WHAT YOU NEED TO DO:
Pull every line containing the word "mult" from the records.

GIVEN DATA:

--

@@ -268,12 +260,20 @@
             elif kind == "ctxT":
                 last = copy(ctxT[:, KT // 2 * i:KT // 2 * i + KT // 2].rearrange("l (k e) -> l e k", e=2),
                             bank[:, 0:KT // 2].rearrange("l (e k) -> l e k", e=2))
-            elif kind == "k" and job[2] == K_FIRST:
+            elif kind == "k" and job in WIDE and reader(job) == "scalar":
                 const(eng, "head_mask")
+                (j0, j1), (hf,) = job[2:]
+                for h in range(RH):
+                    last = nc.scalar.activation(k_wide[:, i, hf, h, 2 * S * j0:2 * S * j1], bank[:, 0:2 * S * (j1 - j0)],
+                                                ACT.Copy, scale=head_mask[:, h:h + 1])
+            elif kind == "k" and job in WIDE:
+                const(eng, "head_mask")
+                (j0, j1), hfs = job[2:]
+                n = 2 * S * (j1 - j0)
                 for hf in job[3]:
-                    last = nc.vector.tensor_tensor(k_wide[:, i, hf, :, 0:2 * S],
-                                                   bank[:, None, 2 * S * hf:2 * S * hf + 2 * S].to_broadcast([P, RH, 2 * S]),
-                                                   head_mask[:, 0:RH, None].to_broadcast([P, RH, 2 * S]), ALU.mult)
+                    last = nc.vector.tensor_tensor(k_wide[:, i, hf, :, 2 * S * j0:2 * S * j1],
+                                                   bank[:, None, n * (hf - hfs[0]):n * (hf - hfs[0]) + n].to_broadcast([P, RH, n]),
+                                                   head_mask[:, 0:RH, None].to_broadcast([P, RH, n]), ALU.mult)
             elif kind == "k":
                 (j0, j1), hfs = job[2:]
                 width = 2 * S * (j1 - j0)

--

ANSWER:
-                                                   head_mask[:, 0:RH, None].to_broadcast([P, RH, 2 * S]), ALU.mult)
+                                                   head_mask[:, 0:RH, None].to_broadcast([P, RH, n]), ALU.mult)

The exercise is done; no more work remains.